# Work required
Every line holding the string "transpose" should be copied from the listing.

_ _ _

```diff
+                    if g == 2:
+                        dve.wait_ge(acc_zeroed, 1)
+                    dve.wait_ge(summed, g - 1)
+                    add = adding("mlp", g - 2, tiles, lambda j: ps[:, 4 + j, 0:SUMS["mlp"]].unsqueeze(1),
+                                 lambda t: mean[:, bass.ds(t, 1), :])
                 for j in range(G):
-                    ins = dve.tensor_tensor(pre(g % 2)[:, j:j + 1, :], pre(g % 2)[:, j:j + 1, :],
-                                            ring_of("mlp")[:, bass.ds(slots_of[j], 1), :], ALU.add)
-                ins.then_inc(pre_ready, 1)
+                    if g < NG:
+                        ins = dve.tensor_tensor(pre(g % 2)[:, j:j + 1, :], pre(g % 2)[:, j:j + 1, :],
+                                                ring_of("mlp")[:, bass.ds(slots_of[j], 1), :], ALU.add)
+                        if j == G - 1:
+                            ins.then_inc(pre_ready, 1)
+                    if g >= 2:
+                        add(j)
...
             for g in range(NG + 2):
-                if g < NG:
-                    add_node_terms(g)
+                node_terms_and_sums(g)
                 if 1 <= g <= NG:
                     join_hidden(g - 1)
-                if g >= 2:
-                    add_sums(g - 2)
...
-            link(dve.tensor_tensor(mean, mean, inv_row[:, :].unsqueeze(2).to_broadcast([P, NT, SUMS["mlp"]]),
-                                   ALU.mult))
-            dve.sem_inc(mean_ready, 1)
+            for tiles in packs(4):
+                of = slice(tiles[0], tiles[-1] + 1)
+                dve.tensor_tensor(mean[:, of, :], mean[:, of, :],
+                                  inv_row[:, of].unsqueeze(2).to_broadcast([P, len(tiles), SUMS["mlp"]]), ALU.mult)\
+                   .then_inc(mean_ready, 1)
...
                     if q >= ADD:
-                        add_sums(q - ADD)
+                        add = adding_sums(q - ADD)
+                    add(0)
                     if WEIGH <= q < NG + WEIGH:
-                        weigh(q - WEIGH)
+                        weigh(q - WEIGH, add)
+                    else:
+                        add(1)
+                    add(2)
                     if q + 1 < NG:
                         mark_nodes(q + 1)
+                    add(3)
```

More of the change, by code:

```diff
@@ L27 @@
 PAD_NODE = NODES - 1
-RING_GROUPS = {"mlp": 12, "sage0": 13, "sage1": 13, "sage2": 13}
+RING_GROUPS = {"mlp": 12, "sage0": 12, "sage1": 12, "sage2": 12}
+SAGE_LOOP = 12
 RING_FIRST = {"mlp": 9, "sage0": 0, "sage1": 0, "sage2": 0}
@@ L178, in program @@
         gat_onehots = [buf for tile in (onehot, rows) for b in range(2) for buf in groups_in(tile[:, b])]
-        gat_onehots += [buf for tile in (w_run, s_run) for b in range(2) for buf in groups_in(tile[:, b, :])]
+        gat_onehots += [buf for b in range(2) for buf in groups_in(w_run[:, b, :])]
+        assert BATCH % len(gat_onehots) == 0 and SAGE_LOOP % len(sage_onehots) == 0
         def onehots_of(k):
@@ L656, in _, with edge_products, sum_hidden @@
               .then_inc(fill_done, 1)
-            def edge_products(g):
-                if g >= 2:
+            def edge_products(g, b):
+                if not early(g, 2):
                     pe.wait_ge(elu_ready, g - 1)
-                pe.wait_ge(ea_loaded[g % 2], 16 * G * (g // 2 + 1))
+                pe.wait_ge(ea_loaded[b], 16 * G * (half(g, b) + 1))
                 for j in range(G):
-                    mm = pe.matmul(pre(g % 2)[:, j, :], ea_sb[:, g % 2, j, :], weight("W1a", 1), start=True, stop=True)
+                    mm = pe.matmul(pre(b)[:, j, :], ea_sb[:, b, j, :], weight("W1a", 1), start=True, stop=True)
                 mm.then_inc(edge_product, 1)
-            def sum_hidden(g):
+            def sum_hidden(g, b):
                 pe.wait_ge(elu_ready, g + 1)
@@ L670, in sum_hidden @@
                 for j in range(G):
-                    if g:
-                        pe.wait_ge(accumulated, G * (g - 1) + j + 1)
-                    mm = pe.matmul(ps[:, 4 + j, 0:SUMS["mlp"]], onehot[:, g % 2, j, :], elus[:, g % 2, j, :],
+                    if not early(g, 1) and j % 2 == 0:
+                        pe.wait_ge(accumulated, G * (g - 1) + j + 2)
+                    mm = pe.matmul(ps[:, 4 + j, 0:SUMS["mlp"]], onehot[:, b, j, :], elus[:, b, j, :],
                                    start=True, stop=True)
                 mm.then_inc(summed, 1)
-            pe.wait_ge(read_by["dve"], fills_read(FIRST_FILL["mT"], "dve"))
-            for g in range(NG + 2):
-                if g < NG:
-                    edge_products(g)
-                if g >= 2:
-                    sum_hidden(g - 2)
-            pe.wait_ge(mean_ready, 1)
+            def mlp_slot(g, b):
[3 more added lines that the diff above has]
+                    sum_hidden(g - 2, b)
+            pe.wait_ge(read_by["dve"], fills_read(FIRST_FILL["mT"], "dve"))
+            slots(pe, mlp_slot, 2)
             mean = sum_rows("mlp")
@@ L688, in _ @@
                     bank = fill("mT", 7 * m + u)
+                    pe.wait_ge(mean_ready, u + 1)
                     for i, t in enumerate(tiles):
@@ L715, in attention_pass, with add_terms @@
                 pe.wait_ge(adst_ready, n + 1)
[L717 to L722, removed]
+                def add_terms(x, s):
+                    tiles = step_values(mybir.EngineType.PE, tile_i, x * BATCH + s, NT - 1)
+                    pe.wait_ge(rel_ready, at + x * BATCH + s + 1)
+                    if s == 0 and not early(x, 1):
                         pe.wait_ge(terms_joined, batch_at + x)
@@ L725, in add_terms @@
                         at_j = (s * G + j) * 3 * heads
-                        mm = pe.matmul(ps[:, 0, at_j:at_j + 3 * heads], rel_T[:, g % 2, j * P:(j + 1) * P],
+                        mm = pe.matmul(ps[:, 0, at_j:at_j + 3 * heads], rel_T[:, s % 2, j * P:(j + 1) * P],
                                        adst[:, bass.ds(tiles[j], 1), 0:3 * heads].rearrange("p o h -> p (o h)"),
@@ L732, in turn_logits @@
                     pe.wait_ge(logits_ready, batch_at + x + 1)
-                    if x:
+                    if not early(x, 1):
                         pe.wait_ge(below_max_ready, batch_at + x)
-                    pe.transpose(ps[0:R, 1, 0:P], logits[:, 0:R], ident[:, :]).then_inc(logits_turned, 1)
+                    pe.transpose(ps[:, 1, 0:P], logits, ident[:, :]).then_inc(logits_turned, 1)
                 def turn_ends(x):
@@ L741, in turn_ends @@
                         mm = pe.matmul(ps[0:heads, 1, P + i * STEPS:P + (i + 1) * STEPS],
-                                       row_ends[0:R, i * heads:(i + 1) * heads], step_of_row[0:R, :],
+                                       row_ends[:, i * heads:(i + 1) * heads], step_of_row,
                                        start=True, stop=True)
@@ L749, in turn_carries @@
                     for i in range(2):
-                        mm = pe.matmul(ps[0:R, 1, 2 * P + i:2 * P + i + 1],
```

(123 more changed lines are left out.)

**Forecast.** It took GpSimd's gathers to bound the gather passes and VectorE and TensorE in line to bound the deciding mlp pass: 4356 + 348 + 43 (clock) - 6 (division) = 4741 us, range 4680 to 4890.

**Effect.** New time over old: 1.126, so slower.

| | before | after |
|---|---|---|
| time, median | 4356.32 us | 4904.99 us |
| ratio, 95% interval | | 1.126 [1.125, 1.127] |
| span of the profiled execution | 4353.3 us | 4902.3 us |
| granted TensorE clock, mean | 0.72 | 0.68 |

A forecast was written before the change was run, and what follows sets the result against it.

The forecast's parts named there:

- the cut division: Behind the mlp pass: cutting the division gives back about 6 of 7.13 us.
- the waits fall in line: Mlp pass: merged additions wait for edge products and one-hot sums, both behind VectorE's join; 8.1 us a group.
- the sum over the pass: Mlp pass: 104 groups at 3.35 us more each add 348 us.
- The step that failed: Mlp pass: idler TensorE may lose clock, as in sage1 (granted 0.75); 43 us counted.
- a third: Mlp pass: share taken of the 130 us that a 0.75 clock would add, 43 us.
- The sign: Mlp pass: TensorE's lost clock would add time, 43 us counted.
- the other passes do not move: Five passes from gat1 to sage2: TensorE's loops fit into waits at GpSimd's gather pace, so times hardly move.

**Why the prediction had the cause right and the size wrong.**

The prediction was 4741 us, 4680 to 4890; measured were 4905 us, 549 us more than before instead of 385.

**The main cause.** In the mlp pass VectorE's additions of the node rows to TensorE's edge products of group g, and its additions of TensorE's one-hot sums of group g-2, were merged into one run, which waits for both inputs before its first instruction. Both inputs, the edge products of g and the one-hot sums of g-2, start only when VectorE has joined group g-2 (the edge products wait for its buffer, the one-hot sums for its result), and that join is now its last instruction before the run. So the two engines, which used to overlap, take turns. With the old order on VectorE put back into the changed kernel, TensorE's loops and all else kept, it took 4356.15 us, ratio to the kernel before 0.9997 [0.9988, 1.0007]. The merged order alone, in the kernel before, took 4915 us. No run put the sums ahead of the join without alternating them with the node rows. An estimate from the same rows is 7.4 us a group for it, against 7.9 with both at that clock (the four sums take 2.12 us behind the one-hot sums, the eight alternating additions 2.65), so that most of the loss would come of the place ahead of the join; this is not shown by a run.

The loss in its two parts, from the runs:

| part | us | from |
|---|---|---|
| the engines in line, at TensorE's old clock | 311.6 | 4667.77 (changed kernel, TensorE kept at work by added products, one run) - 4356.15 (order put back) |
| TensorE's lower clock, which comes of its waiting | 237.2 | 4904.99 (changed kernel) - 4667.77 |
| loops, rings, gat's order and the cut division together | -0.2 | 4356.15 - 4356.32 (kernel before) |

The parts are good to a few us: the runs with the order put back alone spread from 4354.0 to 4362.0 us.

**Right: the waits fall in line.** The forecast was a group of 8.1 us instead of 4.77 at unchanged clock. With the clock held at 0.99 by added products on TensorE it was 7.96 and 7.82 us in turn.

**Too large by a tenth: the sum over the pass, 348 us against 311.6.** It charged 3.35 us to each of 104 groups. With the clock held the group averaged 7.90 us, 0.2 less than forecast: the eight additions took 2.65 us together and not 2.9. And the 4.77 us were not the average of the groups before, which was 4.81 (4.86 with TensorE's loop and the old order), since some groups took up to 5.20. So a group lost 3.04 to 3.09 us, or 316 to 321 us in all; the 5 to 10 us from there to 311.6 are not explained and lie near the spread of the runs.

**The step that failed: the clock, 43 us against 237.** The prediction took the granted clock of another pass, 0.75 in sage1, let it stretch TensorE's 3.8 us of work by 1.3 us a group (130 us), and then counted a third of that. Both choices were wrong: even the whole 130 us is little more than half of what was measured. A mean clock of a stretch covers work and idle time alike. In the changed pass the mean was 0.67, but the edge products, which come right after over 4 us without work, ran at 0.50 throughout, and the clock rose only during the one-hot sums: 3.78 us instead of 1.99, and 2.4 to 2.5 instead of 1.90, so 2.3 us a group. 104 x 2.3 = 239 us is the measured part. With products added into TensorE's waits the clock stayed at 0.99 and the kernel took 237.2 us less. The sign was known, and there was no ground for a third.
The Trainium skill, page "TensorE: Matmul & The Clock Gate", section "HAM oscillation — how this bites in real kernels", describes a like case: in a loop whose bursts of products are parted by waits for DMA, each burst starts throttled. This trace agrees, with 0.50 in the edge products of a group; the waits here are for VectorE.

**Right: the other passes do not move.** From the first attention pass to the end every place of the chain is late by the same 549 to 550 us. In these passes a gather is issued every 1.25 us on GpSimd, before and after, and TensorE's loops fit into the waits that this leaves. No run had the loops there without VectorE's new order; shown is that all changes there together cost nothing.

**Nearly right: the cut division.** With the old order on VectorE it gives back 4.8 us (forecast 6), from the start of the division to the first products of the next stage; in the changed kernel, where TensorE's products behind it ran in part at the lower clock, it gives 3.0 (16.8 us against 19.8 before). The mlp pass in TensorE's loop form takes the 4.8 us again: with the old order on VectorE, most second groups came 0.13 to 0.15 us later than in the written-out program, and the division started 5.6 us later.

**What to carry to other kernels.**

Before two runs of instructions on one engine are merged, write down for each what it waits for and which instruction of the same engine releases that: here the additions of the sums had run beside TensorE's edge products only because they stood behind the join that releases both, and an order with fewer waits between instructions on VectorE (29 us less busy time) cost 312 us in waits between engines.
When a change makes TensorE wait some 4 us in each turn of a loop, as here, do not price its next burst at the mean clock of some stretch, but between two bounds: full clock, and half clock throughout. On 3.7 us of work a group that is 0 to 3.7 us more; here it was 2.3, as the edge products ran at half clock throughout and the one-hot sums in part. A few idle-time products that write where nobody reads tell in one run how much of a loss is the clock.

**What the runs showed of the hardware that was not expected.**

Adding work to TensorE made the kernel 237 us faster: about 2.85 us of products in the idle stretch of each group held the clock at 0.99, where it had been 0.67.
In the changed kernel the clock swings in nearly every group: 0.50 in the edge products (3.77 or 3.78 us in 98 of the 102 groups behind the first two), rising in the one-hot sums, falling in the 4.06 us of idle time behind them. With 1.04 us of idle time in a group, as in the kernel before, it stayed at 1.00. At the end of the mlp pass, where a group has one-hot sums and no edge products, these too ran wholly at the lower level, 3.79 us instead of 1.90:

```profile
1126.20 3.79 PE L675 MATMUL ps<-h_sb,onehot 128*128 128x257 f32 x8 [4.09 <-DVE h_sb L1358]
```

_ _ _

# Solution
-                    pe.transpose(ps[0:R, 1, 0:P], logits[:, 0:R], ident[:, :]).then_inc(logits_turned, 1)
+                    pe.transpose(ps[:, 1, 0:P], logits, ident[:, :]).then_inc(logits_turned, 1)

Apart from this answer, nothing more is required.